Again, the ACT Human Rights Act states: "[t]he family is the natural and basic group unit of society and is entitled to be protected by society."
This provision requires the courts to resolve questions about the identity of the family and the indicia of its integrity, notwithstanding the fact that the family is social institution, the character of which has long fascinated and taxed ethnographers and social historians. Again, these are not judicial inquiries.
My difficulty is more that this is an example of a contentious anthropological cum moral claim being given the force of law.
Irving suggests that many people who advocate a Bill of Rights hold up the redress of indigenous disadvantage as an example. I agree with her that this is not a good use for a Bill of Rights. It is not a simple matter to draft a provision protecting indigenous people from adverse government actions when it is controversial, even among indigenous people, just which actions are adverse. For example, it is not clear whether, on balance, the current Commonwealth Intervention is adverse or the opposite. That is a matter of political opinion that is not readily, or appropriately, justiciable. As Irving says:
A court cannot determine whether a highly-complex set of processes and actions, based on detailed legislative and administrative schemes, with reference to conduct that is ongoing and future-oriented, is or is not “adverse.” This is a matter for political debate, for public discussion and input, for fine-tuning, for long-term planning, for compromise, for balancing of interests, for hard decisions about means and ends and resources. In short, the sorts of things that are done in the political realm.

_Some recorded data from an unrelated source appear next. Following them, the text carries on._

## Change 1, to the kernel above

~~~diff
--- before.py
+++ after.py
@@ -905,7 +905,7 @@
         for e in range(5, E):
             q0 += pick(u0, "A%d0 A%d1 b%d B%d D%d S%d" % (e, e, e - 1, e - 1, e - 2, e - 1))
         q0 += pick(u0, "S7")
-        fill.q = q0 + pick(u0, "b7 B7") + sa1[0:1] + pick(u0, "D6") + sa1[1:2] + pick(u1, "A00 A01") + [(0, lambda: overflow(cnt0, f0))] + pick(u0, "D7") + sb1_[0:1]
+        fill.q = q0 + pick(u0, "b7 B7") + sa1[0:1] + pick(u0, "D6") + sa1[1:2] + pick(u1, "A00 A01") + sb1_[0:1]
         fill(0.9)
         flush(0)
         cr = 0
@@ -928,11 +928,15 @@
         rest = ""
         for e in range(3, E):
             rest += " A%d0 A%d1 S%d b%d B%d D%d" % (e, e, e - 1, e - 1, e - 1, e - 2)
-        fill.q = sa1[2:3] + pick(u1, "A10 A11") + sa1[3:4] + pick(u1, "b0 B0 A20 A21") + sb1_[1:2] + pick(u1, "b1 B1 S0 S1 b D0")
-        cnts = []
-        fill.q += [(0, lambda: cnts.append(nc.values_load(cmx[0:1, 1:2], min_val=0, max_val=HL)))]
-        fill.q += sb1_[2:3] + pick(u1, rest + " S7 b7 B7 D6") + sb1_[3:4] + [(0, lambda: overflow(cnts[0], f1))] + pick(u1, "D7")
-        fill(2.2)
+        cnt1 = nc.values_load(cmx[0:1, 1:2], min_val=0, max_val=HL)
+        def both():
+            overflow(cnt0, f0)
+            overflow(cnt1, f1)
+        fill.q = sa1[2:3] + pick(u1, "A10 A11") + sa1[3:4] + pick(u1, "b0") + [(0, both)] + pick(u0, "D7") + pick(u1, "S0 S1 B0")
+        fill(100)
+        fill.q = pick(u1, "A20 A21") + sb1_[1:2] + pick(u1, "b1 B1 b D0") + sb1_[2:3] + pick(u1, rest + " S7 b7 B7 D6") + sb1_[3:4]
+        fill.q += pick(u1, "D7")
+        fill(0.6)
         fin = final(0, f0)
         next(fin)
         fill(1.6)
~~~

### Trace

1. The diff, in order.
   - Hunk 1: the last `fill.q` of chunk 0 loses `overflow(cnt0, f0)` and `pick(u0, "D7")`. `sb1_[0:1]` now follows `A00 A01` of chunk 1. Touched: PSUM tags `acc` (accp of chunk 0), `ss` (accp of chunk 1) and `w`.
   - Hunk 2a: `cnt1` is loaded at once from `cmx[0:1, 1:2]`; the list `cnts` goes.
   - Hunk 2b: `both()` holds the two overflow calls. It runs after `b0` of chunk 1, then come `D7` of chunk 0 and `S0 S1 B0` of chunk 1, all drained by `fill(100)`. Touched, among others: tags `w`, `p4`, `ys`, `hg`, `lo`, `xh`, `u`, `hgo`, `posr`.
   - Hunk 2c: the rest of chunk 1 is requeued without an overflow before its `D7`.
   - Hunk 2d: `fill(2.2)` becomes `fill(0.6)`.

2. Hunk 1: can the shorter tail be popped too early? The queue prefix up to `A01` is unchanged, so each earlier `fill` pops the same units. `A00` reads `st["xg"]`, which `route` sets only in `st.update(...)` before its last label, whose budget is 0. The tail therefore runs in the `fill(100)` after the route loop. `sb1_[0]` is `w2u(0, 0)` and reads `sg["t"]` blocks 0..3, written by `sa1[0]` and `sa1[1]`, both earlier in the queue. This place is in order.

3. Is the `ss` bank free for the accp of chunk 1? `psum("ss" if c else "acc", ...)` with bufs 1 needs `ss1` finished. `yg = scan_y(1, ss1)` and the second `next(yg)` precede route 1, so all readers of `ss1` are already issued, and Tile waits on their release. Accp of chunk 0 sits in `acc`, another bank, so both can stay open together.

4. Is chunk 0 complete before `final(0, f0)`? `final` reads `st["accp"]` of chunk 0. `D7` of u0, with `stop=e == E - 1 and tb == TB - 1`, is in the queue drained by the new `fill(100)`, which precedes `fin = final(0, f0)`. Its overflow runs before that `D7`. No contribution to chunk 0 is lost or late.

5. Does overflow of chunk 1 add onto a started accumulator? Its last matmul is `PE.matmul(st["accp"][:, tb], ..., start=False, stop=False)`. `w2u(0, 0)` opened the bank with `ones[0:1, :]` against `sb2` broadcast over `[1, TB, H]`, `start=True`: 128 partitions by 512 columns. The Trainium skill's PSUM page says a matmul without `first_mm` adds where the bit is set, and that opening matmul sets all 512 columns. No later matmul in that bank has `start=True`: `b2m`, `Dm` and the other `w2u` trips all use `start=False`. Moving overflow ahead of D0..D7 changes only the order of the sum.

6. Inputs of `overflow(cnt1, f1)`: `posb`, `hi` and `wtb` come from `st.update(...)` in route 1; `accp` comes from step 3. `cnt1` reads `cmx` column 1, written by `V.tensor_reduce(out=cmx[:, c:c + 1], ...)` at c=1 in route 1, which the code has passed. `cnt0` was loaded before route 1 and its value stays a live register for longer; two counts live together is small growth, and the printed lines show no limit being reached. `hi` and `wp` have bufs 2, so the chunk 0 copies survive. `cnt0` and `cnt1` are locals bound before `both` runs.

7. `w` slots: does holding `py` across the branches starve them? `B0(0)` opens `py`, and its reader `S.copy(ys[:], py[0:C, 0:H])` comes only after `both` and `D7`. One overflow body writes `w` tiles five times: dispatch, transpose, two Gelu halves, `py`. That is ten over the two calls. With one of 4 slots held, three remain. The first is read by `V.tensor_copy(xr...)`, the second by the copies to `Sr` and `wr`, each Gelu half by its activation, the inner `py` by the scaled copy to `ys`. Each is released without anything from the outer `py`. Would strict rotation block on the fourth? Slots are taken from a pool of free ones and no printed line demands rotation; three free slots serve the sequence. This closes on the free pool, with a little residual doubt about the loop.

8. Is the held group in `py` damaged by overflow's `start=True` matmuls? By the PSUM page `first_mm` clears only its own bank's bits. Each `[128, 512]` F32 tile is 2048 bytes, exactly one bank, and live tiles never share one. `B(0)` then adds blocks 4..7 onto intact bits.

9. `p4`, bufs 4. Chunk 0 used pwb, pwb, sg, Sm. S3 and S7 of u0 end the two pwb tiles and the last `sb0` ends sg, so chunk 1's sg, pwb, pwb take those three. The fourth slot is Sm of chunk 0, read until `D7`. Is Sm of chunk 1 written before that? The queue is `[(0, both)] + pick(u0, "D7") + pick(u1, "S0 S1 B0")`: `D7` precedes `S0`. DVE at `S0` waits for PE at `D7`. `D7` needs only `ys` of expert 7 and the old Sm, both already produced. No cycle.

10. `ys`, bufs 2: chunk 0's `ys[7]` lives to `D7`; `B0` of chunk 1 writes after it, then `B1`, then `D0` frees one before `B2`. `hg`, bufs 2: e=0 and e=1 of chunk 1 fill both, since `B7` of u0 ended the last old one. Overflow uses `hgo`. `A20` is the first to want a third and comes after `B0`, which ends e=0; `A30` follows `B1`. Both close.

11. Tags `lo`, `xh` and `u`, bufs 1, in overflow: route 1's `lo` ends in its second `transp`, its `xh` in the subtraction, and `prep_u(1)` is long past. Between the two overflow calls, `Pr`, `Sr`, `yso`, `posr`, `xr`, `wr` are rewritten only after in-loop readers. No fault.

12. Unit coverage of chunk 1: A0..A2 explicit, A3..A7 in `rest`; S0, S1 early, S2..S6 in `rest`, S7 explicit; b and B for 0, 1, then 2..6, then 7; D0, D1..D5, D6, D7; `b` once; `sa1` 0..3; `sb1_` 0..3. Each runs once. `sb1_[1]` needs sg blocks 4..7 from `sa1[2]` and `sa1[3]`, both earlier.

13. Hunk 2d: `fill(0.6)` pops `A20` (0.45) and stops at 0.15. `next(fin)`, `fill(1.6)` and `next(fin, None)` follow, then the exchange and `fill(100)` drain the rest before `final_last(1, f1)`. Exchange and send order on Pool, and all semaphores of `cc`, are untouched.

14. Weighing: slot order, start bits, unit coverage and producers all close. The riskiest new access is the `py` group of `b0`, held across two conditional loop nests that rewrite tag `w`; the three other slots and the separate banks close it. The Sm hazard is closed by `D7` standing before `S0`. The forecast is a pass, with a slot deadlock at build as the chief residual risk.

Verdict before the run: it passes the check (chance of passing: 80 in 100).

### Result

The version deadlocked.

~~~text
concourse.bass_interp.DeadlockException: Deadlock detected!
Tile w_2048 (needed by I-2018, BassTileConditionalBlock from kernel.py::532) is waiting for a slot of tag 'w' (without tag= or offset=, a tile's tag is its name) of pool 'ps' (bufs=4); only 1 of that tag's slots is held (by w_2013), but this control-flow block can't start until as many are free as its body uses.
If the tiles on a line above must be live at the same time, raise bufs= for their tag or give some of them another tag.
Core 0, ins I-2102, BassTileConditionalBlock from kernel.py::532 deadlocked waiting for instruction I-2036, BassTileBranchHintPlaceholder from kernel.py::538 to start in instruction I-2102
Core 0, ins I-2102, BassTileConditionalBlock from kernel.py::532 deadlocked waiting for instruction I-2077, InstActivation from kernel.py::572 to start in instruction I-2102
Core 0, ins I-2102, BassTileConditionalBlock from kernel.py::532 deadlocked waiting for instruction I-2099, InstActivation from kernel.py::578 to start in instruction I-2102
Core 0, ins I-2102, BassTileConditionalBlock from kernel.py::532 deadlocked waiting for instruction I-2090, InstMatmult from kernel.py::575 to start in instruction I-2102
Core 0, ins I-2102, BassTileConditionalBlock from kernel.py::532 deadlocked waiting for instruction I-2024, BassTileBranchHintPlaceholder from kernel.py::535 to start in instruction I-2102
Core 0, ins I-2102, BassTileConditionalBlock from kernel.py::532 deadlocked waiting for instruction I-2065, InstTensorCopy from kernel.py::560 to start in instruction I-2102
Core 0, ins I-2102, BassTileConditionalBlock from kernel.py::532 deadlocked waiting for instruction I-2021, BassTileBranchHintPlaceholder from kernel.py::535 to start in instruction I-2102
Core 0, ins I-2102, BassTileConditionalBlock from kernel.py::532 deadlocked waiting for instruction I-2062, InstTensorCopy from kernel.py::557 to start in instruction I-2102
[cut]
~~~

But none of this amounts to an objection to the kind of Bill of Rights that I want: a constitutionally-entrenched limitation on the ability of legislatures to abridge freedom of speech and expression - and not just political speech - or other basic negative rights such as freedom of belief and conscience. Such provisions have proved workable in, for example, the US and Canada. There is no reason why they should not be here in Australia. Furthermore, with governments that are continually finding new ways to attack freedom of speech and expression, we could certainly do with such provisions.